My question was mostly retorical since you cant change people, only yourself but it doesnt work because people will be the same.
I need people in order to be happy but people need me to be lonely aparently and i do anything for things to be diffrent
I can't continue my productivity because I've never had any form of sexual fulfillment. My mind and spirit is literally dragged though the desert.
I'm not even asking for a pity party, I just want ways or wisdom to overcome it. I realize that at this point in my life, nothing will ever come. It's a train that's never going to arrive.
I can't change who I am. Despite welcoming criticism and trying to view myself as subjectively as possible, I don't see myself as completely undesirable. And because of it, I'm in a constant state of internal pain and screaming.
You, my friend, need to buy a fucking hooker. You are so deeply set up in your head that this love or compassion or relationship will give you meaning, and that is not the case. They help give further meaning to a cause for life, but a relationship won't be the beginning of a new life.
If you're even a quarter as negative as you are in these posts, then no wonder you get stood up. I got really bummed out reading your post and I haven't even met you, I can only imagine the vibe you give off in real life being such a cynic. Believe it or not, people can tell when someone is pretending to be happy.
I know i shouldnt need a relationship to be happy, and i do have some happiness outside of it.
But i know it will give me a shitload more of happiness to get one, even though it is hard as hell
barring a relationship it would be nice to you know, have dates, have sex or even know that i have options
i work out, i study a field that will give me a great income later and i have a part time job which pays pretty good. I think this should give me some kind of edge but alas, it does not
>How do I abandon all hope for love and focus on other things in my life?
You do the first by doing the second: build a life where you can be happy without a partner.
>I've literally been trying my best my entire life, and failing hard.
Then you've been trying too hard, and worse, you got caught trying. When this happens, it looks fake, and that's a massive red flag.
>i study a field that will give me a great income later and i have a part time job which pays pretty good.
Where do you draw your dating pool from, OP?
Women want men who have their lives together. This is a relative term: its meaning changes depending where we are in terms of culture, development, and situation. We do not, for example, expect a 9th-grader to have a job and his own place to live, but we do expect these things at different ages and situations.
Because these definitions change, we periodically experience "transitions": points where your life is completely upended, nothing can ever be as it was, and you need to put your life back together. Entering high school is one, entering college is another, and entering the work force is a third. Getting married or divorced are also transitions (though the point is mostly academic in the case of getting married).

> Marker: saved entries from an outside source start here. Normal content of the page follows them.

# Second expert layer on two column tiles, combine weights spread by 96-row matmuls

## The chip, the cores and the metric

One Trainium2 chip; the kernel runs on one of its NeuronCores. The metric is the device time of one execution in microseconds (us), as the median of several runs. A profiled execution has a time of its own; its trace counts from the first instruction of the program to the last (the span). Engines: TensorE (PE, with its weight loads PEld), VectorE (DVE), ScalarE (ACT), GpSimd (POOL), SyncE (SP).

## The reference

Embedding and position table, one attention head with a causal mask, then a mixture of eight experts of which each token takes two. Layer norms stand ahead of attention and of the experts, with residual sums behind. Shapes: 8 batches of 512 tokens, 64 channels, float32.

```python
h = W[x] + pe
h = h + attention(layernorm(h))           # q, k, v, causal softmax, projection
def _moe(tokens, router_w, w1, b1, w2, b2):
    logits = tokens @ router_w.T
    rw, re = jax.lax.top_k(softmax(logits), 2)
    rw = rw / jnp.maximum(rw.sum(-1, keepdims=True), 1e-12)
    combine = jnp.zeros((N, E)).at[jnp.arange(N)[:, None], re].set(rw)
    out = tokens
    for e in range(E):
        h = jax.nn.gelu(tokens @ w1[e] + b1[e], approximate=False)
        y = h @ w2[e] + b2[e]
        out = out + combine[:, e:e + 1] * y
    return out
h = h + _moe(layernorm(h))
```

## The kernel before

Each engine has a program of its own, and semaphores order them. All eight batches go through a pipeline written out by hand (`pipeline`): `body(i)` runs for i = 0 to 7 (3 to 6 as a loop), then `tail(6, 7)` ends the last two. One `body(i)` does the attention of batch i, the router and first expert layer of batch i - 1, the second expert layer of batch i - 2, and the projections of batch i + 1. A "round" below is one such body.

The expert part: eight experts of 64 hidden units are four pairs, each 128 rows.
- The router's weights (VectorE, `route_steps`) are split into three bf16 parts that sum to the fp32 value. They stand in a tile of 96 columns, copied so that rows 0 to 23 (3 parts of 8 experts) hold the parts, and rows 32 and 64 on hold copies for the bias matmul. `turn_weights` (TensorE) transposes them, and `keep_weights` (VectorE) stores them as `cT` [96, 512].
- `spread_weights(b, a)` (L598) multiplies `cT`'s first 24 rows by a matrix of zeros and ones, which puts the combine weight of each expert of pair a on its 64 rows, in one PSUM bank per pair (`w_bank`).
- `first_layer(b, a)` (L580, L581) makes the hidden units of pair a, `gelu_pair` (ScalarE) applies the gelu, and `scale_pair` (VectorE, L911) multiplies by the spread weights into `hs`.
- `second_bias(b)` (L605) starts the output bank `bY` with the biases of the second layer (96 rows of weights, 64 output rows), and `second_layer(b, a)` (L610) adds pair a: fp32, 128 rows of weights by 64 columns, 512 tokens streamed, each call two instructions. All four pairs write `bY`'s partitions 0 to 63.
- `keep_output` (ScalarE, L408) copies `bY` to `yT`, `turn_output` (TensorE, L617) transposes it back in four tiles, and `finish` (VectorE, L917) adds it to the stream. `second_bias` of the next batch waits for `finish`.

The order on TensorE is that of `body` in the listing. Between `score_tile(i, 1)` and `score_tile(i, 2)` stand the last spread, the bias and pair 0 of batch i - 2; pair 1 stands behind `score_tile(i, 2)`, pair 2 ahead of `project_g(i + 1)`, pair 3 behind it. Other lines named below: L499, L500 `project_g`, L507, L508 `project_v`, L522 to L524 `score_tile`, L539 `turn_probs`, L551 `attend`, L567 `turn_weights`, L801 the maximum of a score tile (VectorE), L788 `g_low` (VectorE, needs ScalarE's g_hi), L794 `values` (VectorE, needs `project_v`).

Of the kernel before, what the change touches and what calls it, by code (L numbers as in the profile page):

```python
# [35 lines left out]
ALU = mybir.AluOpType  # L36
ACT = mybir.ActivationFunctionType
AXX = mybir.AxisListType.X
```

I bring this up for two reasons. The first reason is that having to rebuild your life affects your dateability. You can carry a preexisting relationship through a transition, but if you aren't in a relationship when a transition hits, it's going to be VERY difficult to get into a relationship until you're done with the process of rebuilding your life.
Relative to the general population at your age, you do not have your life together. This is not a bad thing, per se, especially in your case: you're building a solid foundation for the life you want. But there is a price to pay for that: it takes a long time, and until it's finished, the general dating pool is not going to consider you ready.
The second reason I bring thos up is that depending on your situation, it CAN be possible to get around this by carefully choosing your dating pool. In your case, there IS a dating pool where your life may be considered together: fellow students. Have you tried looking here?